Para a professora do Departamento de Sociologia da Universidade de São Paulo (USP) Flavia Rios, e coordenadora da pesquisa, o que parece contradição é, na verdade, questão de intensidade: quando o conteúdo se restringe ao 20 de novembro ou ao chamado abril indígena, torna-se episódico e não deixa rastro na percepção do aluno.

"Se a escola só tematiza desigualdades raciais no 20 de novembro ou em abril, esses conteúdos são apresentados de forma episódica, mesmo que tenham as melhores intenções", afirma. É a frequência e o desenvolvimento do tema em várias disciplinas e abordagens que fixam o aprendizado — e os dados confirmam: a chance de o estudante perceber o debate cresce 18% quando o professor trabalha o tema de forma contínua.

As duas leis que estruturam essa obrigação são a Lei 10.639/2003, que tornou obrigatório o ensino de história e cultura africana e afro-brasileira, e a Lei 11.645/2008, que ampliou essa exigência para incluir também a história e cultura dos povos indígenas. Ambas alteram a Lei de Diretrizes e Bases da Educação Nacional (LDB) e valem para toda instituição regulamentada pelo Ministério da Educação (MEC), pública ou privada.

Flavia Rios defende que essas leis precisam de monitoramento contínuo justamente porque não existe mecanismo sistemático de acompanhamento da sua aplicação — o que permite que escolas as descumpram sem consequência formal. "Esse monitoramento pode gerar maior adesão da própria escola, uma vez que a gente vai encontrando os problemas, os gargalos, as regiões que têm mais aplicação e as que têm menos", explica. O estudo funciona, na avaliação dela, como uma radiografia do sistema educacional.

Quem percebe menos — e onde

Esse apagamento não é uniforme. Ele muda conforme a cor da pele, a região e a rede de ensino.

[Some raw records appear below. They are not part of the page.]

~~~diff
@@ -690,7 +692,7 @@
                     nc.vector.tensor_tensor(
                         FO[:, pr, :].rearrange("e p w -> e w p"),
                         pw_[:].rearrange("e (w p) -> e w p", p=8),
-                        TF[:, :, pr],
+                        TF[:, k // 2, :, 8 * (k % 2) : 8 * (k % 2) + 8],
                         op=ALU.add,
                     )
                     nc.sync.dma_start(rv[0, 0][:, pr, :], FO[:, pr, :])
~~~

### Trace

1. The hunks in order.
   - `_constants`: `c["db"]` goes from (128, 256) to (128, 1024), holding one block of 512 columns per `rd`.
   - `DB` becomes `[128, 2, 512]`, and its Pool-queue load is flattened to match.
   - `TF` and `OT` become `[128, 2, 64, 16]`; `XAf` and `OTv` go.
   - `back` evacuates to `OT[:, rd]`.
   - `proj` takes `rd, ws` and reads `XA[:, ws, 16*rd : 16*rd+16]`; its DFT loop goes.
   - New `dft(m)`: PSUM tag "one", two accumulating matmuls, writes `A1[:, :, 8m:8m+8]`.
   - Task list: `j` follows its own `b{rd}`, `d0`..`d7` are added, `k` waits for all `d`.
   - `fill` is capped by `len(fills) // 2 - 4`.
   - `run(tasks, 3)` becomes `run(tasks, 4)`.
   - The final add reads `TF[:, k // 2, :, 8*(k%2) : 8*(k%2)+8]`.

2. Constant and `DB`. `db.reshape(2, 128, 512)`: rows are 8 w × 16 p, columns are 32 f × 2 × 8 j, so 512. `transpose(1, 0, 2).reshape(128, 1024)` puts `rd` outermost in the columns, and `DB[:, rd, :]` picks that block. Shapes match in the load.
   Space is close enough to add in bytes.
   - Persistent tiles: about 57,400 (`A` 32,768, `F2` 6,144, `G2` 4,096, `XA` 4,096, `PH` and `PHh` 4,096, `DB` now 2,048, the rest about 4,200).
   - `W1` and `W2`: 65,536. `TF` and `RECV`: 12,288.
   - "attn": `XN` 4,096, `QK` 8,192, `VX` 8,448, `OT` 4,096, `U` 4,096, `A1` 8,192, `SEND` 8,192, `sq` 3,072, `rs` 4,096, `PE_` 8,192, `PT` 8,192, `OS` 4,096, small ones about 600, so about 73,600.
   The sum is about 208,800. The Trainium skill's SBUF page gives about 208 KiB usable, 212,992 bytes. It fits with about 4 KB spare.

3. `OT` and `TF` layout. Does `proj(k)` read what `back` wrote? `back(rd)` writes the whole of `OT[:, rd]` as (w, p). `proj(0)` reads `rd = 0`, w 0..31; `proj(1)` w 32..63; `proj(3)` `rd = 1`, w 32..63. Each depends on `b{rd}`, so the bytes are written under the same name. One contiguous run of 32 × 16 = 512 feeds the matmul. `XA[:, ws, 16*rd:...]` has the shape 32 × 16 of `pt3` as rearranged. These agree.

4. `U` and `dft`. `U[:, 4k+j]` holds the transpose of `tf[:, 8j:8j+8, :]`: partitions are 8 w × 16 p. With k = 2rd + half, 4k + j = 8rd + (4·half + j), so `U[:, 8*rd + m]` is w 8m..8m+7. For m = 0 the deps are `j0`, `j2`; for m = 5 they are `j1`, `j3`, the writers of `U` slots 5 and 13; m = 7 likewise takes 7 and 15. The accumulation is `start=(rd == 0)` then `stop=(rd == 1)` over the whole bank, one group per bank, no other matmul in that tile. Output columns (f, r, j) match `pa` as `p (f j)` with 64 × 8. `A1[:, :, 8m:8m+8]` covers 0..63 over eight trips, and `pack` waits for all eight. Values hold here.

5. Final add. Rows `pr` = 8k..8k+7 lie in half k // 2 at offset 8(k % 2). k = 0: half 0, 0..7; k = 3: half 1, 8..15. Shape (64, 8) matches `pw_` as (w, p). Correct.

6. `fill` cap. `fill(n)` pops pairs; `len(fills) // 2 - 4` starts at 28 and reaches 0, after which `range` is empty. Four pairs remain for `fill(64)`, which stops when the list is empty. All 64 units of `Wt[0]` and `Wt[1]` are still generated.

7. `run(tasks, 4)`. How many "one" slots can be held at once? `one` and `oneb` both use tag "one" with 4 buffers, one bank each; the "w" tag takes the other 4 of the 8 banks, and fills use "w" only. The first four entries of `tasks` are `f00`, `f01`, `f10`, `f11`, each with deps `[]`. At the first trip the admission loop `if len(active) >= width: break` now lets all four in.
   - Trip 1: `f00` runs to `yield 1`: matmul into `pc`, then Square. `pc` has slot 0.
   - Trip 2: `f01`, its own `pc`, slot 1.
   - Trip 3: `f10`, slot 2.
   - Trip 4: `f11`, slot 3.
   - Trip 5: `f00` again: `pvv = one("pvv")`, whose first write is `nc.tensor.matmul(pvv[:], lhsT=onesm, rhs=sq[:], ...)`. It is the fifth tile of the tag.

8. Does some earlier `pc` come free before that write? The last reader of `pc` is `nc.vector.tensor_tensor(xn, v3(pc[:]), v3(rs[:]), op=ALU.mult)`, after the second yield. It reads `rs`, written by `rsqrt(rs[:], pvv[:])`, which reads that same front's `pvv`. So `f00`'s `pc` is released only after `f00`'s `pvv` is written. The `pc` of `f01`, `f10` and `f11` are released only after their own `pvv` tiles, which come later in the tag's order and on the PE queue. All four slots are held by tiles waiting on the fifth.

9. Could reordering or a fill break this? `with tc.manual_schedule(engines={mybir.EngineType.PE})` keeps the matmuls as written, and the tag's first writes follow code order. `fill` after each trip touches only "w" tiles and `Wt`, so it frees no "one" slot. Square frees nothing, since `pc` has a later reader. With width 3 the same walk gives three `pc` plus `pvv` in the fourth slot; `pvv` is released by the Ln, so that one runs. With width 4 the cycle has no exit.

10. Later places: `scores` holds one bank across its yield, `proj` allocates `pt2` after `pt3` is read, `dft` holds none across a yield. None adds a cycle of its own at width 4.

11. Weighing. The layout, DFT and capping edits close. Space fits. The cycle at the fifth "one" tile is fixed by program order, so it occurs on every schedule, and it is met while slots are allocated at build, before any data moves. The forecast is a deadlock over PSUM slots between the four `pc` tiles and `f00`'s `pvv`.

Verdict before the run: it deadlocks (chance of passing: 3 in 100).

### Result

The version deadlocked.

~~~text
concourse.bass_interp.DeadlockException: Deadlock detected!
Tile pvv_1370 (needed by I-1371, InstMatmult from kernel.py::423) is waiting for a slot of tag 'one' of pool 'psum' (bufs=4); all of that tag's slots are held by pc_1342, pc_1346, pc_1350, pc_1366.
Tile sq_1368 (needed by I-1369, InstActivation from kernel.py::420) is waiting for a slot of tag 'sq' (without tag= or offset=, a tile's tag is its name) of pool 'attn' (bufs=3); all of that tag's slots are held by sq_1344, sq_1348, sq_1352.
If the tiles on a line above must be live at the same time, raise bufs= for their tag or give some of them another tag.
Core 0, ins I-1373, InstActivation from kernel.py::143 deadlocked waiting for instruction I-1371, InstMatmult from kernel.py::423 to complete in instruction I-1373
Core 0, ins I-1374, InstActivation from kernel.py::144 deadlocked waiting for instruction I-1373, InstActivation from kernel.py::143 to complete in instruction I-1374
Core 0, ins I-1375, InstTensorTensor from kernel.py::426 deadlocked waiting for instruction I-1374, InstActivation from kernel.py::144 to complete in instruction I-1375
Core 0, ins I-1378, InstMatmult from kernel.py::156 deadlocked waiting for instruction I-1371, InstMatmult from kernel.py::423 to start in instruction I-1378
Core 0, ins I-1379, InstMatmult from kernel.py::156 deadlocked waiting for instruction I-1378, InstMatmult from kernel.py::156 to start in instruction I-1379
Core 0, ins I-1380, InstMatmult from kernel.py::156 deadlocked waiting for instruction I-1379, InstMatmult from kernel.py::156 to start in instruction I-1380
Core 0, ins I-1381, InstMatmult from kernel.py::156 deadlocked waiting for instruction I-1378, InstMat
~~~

A autodeclaração racial é o fator que mais influencia essa percepção: estudantes brancos são os que menos enxergam o debate, com 53,5% no fundamental e 55,4% no médio. Entre pretos, os índices caem para 50% e 51,2%; entre pardos, para 50,5% e 50,2%; e entre indígenas, para 49,5% e 46,8%.

O fosso se aprofunda entre as redes de ensino. Nas escolas privadas, 60,8% dos alunos não reconhecem a abordagem, tanto no fundamental quanto no médio — índice bem acima da rede pública, onde os números ficam em 51,4% e 51,9%. Os dados revelam um flagrante descumprimento de uma obrigação que não faz distinção entre redes. 

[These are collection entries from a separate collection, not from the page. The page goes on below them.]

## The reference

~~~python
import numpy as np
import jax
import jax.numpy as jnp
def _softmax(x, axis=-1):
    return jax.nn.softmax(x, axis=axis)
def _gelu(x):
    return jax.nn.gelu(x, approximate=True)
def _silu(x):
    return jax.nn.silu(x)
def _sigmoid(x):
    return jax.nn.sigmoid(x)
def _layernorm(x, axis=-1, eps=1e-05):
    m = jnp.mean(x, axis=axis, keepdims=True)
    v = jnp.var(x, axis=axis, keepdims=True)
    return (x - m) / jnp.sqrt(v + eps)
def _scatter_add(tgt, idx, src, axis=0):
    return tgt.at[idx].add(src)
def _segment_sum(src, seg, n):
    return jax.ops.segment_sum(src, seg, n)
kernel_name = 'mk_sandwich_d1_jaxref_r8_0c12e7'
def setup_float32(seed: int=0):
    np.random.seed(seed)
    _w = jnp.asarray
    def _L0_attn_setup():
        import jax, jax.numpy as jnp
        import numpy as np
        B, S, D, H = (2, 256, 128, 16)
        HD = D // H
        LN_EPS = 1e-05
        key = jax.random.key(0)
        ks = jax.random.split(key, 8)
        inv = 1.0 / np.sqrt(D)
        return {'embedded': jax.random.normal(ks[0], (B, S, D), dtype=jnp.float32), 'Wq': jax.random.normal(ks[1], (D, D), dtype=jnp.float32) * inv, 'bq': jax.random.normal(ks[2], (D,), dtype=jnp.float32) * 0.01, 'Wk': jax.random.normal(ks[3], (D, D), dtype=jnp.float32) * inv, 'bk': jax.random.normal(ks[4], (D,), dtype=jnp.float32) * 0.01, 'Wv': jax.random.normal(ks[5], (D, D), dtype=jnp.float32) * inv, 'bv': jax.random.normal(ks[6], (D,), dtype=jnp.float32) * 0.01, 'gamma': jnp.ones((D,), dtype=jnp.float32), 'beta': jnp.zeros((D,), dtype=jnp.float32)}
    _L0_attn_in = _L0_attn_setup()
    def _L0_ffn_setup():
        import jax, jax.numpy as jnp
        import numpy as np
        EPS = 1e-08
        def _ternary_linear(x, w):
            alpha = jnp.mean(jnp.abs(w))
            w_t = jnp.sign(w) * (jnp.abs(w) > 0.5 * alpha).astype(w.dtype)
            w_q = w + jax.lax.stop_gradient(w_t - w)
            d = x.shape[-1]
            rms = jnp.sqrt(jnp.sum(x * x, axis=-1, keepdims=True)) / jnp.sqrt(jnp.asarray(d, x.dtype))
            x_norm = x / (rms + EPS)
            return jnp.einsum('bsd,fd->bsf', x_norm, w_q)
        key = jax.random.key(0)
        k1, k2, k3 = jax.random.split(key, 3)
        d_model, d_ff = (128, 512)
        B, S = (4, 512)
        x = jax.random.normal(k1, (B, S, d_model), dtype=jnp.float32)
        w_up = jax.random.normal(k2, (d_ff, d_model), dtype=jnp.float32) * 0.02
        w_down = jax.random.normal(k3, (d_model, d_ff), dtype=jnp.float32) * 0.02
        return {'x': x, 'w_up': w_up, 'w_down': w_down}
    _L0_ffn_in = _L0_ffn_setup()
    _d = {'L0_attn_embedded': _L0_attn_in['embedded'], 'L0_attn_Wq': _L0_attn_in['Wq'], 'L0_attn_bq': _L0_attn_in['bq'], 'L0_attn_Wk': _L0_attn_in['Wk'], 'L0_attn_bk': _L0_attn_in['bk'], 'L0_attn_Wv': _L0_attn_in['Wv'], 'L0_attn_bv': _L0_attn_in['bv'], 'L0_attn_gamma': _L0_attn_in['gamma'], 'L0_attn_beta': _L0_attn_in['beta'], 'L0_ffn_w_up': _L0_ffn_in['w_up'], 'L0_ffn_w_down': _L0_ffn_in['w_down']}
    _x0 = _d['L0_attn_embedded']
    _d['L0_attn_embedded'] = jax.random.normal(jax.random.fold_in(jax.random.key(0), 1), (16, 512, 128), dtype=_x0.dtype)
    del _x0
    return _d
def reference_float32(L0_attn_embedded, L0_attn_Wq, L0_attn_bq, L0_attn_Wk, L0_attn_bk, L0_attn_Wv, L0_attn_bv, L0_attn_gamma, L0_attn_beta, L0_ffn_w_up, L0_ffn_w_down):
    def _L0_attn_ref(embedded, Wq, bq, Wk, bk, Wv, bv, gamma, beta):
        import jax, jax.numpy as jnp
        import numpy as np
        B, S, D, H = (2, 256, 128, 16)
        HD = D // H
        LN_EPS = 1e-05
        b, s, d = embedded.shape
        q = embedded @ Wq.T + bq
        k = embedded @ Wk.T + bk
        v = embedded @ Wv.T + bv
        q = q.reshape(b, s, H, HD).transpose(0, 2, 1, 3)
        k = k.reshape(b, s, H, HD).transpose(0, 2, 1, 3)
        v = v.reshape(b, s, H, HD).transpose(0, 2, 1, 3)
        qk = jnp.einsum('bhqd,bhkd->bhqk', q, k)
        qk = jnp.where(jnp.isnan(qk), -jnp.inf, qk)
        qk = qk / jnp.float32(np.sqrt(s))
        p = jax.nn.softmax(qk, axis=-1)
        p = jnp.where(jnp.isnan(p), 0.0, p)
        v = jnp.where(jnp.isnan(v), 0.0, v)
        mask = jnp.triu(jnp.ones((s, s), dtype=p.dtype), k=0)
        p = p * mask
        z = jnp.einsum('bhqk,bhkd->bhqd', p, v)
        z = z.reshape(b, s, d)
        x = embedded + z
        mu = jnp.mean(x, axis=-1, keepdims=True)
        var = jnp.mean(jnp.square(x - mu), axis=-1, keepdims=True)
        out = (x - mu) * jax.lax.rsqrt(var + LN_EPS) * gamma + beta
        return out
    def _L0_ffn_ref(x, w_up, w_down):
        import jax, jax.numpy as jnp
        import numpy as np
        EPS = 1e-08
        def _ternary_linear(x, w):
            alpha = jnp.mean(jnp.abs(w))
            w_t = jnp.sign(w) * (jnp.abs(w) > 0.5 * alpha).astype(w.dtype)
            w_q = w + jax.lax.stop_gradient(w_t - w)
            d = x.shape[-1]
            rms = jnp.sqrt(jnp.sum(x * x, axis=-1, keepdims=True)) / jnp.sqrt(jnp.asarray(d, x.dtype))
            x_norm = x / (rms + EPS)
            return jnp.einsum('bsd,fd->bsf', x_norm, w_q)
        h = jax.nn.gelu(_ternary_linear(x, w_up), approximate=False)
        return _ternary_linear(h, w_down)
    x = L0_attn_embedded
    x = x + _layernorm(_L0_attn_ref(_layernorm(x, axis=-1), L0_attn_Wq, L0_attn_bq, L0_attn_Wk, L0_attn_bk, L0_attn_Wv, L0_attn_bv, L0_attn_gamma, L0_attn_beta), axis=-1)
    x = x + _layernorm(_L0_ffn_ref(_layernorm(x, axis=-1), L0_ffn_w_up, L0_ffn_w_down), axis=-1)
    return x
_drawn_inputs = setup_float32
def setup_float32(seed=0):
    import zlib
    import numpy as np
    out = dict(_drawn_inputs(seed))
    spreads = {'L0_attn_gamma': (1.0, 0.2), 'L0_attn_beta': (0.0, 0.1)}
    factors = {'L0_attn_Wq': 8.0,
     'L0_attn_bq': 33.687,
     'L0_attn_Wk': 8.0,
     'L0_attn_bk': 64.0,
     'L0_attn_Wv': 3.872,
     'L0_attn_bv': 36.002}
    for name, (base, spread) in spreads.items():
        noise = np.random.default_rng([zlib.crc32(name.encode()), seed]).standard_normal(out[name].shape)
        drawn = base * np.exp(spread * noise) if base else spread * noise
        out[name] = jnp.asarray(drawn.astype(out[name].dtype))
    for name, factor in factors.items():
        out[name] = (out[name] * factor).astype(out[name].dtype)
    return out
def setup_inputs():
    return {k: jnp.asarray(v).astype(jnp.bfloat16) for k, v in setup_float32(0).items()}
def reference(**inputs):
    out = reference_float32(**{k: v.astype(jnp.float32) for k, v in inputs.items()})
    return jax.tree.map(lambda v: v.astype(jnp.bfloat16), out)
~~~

Flávia Rios, professora do departamento de sociologia da USP e coordenadora de pesquisa Afro-Cebrap
Flávia Rios, professora do departamento de sociologia da USP e coordenadora de pesquisa Afro-Cebrap (foto: Acervo Pessoal)

Flavia Rios acrescenta que, ao se deparar com essa ausência, a equipe de pesquisa buscou na imprensa registros de denúncias feitas por funcionários, estudantes, familiares e professores sobre a presença de racismo nessas instituições, inclusive em escolas de elite.

No recorte regional, Sul e Sudeste concentram os maiores índices de não reconhecimento do tema. O Nordeste registra os menores: 49% no fundamental e 48,3% no médio. O Centro-Oeste aparece com 52% nas duas etapas.

A coordenadora do Programa Educação e Pesquisa de Geledés Instituto da Mulher Negra, Suelaine Carneiro, destaca que os números evidenciam o desafio de consolidar o compromisso antirracista entre docentes não negros e na rede privada.

Para reverter o quadro, a pesquisa indica caminhos concretos. Às instituições privadas, cabe promover formação para gestores, pedagogos e coordenadores, revisar currículos e materiais didáticos e desenvolver atividades que combatam estereótipos e preconceitos.

Ao poder público, Flavia Rios é direta: "O poder público precisa fazer monitoramento periódico, obrigar essas instituições a darem resposta e prestarem contas sobre a aplicação dessas legislações." A lógica, segundo ela, é construir uma sociedade em que a diversidade não seja apenas tolerada, mas em que a igualdade entre os diferentes grupos seja um objetivo concreto. Para isso, a lei precisa sair do papel e chegar a quem mais importa — o aluno.